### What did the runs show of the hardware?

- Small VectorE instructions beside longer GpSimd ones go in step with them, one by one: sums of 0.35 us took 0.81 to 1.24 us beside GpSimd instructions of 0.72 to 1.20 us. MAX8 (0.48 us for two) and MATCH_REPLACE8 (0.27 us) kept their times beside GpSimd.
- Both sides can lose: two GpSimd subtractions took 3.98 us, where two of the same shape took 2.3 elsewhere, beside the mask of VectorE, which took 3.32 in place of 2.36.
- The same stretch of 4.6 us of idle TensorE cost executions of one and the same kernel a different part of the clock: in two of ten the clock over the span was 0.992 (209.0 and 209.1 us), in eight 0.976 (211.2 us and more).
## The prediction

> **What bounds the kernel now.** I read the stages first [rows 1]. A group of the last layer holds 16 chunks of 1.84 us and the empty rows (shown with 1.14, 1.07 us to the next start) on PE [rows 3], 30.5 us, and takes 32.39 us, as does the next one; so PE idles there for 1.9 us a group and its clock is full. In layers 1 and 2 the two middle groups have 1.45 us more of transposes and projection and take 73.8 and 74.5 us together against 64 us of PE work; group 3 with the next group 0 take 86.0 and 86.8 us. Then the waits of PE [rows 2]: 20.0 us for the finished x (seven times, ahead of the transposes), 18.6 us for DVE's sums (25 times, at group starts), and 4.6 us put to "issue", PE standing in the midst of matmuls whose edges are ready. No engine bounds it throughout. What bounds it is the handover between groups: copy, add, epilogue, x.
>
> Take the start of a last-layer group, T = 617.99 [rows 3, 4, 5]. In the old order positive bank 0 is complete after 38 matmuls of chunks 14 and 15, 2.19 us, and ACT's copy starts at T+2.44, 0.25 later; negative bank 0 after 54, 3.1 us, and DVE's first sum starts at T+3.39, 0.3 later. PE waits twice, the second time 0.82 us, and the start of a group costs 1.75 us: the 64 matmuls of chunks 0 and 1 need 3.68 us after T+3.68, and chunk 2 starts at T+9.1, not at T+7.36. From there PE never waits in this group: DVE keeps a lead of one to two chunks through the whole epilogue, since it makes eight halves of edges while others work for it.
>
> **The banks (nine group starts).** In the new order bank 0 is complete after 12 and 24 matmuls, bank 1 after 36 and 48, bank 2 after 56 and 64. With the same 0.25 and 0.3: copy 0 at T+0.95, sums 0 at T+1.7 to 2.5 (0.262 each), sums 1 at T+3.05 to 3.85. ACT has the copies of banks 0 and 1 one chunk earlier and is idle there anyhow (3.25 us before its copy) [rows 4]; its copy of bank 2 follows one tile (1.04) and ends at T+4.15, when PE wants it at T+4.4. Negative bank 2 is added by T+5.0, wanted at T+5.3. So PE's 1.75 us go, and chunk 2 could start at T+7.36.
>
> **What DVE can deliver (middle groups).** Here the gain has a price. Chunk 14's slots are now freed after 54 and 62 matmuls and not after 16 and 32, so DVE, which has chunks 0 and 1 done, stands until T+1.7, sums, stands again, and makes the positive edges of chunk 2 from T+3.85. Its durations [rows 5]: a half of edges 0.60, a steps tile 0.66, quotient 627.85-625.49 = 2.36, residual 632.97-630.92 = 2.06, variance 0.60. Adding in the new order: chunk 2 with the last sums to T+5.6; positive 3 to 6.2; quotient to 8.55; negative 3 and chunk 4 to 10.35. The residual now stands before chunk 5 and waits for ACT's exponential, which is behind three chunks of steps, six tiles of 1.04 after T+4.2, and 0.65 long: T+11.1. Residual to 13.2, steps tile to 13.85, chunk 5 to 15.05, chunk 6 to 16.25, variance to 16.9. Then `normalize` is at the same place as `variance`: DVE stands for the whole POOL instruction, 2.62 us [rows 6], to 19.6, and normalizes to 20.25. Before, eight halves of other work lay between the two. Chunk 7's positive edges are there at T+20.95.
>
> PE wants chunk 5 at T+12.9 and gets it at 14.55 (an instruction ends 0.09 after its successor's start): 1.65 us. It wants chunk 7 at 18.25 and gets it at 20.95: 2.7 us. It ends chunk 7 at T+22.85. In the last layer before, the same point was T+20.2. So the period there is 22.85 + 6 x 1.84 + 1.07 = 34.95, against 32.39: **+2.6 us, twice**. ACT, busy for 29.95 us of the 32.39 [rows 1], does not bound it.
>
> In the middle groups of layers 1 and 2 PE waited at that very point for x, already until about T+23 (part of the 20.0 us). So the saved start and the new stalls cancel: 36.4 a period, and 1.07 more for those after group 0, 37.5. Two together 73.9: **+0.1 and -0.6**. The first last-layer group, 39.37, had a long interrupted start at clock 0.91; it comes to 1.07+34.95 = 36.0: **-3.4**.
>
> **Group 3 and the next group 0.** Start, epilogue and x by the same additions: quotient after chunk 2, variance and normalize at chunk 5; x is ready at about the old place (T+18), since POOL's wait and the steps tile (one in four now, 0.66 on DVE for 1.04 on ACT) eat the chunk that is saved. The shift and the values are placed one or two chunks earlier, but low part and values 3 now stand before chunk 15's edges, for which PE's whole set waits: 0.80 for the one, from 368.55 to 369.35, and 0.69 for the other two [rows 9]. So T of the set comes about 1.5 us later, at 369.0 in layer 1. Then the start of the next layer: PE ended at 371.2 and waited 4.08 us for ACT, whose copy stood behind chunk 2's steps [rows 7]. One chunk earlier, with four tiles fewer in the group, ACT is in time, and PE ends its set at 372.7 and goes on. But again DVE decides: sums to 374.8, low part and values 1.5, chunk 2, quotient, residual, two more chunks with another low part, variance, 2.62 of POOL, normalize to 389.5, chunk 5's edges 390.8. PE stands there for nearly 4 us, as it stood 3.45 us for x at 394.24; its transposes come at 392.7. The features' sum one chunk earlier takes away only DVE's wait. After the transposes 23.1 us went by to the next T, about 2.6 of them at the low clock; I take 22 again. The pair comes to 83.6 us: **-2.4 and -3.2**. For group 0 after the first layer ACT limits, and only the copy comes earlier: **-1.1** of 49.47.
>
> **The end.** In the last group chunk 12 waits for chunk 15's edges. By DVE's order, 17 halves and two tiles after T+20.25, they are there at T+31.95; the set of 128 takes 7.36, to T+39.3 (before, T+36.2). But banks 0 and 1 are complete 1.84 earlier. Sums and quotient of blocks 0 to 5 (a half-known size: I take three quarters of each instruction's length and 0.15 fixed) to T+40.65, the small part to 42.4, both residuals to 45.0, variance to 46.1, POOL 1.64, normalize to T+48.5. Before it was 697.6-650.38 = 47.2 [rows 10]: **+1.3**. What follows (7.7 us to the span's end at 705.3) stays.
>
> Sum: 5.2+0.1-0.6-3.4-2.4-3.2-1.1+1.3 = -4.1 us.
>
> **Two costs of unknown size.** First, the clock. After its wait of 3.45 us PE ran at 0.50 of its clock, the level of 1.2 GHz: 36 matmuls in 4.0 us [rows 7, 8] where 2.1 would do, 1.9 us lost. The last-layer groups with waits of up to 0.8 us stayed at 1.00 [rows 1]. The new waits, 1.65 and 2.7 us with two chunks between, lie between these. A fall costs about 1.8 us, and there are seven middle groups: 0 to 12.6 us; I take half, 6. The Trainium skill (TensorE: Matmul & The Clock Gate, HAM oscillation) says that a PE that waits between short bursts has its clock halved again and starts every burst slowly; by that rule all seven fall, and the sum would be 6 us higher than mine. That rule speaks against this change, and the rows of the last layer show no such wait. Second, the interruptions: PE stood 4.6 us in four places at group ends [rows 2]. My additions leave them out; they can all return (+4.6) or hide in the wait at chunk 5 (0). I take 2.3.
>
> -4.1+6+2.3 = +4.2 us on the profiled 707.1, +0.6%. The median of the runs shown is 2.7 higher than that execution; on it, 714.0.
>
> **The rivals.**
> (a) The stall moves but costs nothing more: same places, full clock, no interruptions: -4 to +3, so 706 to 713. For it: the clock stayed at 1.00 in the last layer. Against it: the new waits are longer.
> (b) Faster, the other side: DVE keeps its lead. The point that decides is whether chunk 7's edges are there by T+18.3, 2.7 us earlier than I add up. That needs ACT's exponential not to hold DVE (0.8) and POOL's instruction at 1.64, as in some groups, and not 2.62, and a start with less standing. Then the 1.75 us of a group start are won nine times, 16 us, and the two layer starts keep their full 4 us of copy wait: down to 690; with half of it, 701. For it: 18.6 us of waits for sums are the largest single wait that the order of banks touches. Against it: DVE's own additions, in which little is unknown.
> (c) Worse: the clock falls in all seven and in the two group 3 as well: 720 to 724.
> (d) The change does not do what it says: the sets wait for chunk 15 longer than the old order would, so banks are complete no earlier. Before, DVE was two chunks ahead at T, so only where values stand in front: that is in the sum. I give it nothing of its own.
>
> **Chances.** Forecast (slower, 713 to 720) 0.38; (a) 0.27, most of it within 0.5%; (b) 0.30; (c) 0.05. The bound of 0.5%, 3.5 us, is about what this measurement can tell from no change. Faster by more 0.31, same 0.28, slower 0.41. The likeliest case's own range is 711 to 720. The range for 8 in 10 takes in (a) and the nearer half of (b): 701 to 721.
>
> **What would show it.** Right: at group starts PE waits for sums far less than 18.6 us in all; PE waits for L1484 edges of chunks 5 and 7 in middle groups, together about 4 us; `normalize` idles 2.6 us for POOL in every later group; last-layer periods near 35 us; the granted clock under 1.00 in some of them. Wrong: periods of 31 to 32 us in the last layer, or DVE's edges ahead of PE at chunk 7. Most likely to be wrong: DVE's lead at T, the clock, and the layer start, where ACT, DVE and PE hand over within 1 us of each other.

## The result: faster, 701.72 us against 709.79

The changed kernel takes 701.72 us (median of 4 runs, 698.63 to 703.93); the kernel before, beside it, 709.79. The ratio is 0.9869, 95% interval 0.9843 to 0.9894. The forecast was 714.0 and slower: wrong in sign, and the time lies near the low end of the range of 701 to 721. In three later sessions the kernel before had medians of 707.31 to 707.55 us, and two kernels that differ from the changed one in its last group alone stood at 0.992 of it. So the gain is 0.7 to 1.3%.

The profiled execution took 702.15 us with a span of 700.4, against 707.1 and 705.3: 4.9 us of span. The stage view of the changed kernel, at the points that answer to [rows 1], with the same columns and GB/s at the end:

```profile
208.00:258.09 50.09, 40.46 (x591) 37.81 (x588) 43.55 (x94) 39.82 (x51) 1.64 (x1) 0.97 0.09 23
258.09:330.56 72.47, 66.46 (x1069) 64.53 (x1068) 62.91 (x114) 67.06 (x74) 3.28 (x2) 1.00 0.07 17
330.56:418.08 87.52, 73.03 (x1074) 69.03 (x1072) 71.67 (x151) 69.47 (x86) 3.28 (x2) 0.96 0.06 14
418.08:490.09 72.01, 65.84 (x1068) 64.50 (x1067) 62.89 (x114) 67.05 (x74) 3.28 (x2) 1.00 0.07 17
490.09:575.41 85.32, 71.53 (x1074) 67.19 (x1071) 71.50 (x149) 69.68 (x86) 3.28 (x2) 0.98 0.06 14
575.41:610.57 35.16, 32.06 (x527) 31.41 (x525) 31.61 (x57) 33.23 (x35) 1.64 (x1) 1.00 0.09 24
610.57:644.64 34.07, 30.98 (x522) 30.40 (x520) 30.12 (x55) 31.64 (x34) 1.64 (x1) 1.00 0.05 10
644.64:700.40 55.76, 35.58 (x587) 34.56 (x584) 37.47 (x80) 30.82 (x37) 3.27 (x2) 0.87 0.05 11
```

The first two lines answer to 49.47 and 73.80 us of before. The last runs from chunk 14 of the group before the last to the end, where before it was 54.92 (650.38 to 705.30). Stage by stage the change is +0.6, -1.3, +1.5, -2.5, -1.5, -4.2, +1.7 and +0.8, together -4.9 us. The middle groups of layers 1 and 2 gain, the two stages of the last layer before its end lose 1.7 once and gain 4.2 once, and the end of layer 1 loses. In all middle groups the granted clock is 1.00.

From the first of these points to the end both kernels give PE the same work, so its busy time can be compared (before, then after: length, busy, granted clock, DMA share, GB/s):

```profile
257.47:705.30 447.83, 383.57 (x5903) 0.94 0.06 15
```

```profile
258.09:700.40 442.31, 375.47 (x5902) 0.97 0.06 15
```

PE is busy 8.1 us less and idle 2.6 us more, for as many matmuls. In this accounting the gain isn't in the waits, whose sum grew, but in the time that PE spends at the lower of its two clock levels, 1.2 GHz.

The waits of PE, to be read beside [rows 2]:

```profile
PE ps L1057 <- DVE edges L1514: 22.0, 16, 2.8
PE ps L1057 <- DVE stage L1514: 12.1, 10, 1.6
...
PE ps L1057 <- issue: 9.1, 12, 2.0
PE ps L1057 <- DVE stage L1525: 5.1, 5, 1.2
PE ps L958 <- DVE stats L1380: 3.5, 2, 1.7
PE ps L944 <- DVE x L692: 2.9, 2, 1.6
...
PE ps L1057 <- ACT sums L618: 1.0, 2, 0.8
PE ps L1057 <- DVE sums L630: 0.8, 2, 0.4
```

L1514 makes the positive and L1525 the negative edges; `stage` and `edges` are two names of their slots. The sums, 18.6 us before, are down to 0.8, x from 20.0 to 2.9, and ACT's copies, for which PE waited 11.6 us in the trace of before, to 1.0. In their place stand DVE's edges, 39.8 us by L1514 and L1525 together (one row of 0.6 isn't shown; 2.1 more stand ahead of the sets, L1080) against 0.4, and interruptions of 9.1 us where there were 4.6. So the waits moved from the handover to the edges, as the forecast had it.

◆ **What the exercise asks**:
Exactly how many lines of the listing hold the word "profiled"? State only the number.

◆ **Response**:
2